Результаты применения предлагаемого способа получения соединительно-тканного каркаса сосуда крысы и человека исследовали гистохимически методом световой микроскопии на парафиновых срезах, окрашенных гематоксилином и эозином (фиг.1-4). При сопоставлении полученных гистологических препаратов видно, что если в интактном фрагменте сосуда крысы (фиг.1) наблюдается, типичное характерное для артерий слоистое строение сосудистой стенки, включающей клеточные элементы (1) и соединительно-тканные составляющие (2), то после проведения процедур, предусмотренных предлагаемым способом (фиг.2), слоистая структура стенки сосуда сохранена, но при этом полностью отсутствуют клеточные элементы. Места, занимаемые раньше клеточными элементами, видны в виде лакун (3), элементы соединительно-тканного каркаса сохранены и имеют рыхлую структуру (2), местами встречаются мелкие единичные участки гомогенизации соединительно-тканных волокон (4), а также глыбки хроматина (5), оставшиеся на месте разрушенных клеточных элементов.

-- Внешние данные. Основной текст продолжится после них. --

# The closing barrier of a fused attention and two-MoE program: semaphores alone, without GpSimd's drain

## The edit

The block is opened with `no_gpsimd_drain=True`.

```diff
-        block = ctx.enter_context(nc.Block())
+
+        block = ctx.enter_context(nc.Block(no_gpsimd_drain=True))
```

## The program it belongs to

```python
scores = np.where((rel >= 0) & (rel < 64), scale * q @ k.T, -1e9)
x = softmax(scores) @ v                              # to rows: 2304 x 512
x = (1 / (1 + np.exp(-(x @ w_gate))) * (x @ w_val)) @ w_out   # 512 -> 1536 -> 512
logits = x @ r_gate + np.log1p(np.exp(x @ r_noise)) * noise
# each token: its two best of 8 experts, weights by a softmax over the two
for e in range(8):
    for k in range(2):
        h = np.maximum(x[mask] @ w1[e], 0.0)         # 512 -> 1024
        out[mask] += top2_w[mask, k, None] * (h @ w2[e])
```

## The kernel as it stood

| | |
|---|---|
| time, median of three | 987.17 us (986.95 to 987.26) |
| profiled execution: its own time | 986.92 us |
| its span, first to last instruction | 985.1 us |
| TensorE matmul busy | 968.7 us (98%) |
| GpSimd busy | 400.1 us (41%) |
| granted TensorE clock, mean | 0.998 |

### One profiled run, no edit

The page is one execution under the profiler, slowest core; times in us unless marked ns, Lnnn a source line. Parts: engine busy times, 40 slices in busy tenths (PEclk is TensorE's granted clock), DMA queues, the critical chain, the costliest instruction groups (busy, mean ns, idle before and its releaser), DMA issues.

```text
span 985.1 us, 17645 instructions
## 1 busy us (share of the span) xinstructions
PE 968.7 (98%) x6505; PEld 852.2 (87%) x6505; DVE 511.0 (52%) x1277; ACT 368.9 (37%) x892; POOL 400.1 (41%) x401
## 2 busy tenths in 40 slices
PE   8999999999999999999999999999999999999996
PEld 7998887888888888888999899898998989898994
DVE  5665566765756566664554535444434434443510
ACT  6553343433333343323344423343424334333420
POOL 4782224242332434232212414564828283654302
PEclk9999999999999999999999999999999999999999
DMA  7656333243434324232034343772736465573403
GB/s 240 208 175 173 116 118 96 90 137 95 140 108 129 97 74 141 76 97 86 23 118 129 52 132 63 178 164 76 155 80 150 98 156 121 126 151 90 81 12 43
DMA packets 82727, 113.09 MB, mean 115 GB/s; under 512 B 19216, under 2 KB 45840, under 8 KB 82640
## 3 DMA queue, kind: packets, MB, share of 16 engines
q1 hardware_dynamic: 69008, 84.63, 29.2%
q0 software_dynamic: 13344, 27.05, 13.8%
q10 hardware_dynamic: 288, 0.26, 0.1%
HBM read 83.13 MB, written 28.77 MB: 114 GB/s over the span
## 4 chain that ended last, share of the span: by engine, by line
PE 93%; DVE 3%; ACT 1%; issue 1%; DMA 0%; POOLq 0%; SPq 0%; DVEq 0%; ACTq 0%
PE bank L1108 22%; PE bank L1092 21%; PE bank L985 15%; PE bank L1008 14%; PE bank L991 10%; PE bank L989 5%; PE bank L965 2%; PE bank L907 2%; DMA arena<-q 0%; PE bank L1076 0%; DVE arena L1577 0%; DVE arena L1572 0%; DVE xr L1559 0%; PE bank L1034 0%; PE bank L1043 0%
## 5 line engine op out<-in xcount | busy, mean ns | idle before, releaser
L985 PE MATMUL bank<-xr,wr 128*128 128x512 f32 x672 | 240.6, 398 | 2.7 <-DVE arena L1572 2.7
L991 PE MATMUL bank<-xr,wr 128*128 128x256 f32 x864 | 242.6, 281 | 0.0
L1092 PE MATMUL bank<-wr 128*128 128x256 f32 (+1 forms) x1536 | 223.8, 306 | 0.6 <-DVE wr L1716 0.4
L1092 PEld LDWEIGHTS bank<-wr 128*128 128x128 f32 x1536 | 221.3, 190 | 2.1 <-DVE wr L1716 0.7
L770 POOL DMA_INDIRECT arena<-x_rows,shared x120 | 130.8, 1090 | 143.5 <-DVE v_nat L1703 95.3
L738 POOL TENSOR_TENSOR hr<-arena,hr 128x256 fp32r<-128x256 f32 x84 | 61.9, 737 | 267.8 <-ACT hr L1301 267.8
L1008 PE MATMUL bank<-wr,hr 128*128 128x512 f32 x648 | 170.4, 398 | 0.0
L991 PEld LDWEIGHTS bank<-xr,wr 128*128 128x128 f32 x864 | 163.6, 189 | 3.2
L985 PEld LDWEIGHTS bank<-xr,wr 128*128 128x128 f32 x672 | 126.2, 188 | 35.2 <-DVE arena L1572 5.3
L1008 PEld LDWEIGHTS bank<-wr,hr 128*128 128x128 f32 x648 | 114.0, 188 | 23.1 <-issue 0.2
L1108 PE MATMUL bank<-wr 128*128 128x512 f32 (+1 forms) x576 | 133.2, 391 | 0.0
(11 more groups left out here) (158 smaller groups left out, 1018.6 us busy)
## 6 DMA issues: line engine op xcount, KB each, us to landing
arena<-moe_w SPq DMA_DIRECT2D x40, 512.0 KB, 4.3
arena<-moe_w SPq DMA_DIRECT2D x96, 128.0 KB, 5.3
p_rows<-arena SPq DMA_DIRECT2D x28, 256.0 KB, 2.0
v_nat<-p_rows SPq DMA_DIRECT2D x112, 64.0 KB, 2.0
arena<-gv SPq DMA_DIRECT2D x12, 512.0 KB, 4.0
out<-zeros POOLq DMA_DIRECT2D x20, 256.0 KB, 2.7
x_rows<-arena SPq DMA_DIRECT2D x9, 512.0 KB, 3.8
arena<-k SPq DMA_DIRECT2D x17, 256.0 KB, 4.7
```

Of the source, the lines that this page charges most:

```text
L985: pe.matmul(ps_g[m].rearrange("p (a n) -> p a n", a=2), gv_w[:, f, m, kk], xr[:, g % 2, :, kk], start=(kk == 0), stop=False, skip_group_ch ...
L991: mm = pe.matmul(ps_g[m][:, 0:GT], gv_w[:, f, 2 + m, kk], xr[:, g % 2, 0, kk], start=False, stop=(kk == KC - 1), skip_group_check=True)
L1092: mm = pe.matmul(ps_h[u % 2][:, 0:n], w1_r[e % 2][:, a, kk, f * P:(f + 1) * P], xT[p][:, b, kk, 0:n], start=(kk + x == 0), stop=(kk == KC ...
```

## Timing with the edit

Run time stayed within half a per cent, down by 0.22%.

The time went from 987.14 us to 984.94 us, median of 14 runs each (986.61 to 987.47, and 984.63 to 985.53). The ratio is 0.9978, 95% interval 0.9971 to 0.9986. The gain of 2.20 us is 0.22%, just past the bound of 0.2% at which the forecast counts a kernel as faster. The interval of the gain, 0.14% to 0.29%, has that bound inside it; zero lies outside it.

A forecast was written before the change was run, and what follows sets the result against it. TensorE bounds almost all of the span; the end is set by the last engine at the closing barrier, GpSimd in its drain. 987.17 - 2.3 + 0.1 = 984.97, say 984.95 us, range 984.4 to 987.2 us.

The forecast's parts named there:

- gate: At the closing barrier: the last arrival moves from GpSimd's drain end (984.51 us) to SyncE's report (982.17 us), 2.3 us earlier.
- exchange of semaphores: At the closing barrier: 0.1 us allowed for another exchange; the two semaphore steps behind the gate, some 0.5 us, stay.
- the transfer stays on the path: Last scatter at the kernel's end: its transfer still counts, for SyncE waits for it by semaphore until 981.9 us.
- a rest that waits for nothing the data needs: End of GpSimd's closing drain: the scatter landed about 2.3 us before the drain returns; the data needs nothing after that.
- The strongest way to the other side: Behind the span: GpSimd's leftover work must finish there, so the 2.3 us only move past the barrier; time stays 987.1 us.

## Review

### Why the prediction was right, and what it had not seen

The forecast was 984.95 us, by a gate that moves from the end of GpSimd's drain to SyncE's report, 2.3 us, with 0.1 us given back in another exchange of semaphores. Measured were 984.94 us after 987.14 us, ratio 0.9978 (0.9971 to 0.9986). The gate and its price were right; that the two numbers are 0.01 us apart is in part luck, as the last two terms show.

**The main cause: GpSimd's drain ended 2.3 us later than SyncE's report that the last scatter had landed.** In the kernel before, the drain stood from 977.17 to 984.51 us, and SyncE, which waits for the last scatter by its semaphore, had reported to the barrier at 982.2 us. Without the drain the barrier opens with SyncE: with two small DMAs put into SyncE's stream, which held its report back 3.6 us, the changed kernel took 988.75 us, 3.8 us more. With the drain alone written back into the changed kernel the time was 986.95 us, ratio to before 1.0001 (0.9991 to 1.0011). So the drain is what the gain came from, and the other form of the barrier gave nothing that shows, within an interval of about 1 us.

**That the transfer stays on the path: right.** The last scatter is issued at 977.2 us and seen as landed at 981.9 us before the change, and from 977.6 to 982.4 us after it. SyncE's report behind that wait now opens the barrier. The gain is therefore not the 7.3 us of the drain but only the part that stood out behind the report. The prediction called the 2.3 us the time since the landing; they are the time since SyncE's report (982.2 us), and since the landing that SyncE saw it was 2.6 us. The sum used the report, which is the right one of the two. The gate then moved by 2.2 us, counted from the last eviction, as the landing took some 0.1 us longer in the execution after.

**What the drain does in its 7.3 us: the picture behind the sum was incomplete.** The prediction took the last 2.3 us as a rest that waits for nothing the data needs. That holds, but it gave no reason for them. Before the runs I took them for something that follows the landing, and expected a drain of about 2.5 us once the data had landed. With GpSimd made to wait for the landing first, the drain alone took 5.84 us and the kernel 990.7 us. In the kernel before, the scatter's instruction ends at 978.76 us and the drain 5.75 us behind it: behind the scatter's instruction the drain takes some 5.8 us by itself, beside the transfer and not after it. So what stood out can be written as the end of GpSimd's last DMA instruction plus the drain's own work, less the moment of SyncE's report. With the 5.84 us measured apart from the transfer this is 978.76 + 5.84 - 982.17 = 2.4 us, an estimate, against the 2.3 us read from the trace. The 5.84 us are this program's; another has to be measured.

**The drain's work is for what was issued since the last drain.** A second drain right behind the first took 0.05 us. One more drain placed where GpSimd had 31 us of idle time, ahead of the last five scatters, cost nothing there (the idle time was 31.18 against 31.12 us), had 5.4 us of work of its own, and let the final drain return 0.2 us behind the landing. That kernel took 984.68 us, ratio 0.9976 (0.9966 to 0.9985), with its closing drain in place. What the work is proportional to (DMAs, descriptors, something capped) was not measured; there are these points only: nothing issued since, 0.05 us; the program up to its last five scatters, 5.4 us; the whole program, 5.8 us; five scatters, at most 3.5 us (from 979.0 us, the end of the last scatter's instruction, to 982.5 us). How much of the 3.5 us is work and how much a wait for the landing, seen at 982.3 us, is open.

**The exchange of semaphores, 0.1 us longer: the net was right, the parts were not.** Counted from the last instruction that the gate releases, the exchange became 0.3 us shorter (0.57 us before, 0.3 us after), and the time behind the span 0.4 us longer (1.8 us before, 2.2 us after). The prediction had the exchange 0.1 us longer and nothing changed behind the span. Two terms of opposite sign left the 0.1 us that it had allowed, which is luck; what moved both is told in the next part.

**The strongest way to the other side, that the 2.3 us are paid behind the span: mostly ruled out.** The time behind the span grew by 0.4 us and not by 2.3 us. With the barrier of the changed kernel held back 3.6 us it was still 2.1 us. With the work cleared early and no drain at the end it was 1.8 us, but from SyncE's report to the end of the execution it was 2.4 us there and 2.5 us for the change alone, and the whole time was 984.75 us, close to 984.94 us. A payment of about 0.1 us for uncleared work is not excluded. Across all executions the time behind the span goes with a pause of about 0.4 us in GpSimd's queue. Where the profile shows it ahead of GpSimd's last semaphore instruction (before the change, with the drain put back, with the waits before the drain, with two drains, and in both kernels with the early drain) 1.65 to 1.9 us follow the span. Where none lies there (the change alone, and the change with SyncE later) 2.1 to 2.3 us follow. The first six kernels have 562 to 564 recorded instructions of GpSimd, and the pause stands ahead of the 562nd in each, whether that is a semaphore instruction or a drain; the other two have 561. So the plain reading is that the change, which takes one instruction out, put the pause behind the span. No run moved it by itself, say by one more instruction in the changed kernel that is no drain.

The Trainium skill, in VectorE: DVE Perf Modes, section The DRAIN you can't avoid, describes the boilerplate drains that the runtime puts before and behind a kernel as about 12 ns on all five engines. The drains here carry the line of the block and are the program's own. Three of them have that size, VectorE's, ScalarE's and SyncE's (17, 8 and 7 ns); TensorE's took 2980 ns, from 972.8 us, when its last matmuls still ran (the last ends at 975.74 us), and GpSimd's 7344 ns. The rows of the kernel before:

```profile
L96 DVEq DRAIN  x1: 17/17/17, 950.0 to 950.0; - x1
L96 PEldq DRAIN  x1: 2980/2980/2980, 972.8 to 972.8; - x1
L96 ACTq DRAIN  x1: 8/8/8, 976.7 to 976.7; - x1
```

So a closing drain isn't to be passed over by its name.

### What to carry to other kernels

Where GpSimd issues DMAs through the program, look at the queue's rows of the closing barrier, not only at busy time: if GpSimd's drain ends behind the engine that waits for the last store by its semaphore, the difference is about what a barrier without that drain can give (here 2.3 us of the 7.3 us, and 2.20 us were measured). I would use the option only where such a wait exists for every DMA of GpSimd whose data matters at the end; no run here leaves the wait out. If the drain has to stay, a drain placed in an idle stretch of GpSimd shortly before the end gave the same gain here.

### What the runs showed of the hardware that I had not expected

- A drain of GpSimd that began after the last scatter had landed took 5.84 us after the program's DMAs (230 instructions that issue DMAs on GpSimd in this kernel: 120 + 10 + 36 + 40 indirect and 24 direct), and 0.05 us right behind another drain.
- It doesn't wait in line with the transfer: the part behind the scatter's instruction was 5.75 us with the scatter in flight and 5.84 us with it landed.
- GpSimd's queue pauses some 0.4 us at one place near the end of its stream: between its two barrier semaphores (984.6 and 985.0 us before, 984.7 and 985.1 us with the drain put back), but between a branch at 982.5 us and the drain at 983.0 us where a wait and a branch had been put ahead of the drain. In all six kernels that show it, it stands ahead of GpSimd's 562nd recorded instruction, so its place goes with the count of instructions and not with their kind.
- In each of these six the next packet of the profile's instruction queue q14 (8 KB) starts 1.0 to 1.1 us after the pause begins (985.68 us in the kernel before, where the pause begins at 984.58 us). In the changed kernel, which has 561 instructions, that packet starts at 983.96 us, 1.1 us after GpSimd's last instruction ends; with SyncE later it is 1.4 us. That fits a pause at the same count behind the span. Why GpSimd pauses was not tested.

При исследовании фрагмента сосуда человека (a. mammaria) видно, что стенка интактного сосуды (фиг.3) состоит из соединительно-тканного каркаса и клеточных элементов, формирующих три основных слоя: эндотелий, медию и адвентицию. После обработки фрагмента сосуда (фиг.4) ни в эндотелиальном слое, ни в меди и адвентиции нет клеточных элементов, а соединительнотканный каркас (4) имеет вид «сеточки». При этом толщина сосудистой стенки относительно равномерная. Отмечается набухание единичных соединительно-тканных волокон меди (5).
Эффективность предлагаемого способа проверена на 40 лабораторных животных и 20 интраоперационных биоптатах сосудов человека. Использование предлагаемого способа, при работе с фрагментом сосуда крысы и человека, позволяет получить соединительнотканные каркасы сосудов, свободные от клеток с неповрежденной структурой коллагеновых и эластических волокон.
ЛИТЕРАТУРА.
1. Roy S., Silacci P., Stergiopulos N. Biomechanical proprieties of decellularized porcine common carotid arteries // Am. J. Physiol. Heart Circ. Physiol. 2005. Vol.289. P.1567-1576.
Способ получения соединительно-тканного каркаса магистрального сосуда млекопитающих животных и человека, заключающийся в том, что используют 1%-ный водный раствор SDS и 1%-ный водный раствор Triton X100, отличающийся тем, что фрагмент сосуда закрепляют на канюле, отмывают от крови дистиллированной водой, а затем последовательно перфузируют 1%-ными водными растворами SDS и Triton X100 при температуре 26°С и скорости перфузии 20 мл/мин, при этом продолжительность перфузии каждым из растворов составляет по 60 мин, затем фрагмент сосуда последовательно по 10 мин перфузируют дистиллированной водой и физиологическим раствором при температуре 26°С и скорости перфузии 20 мл/мин.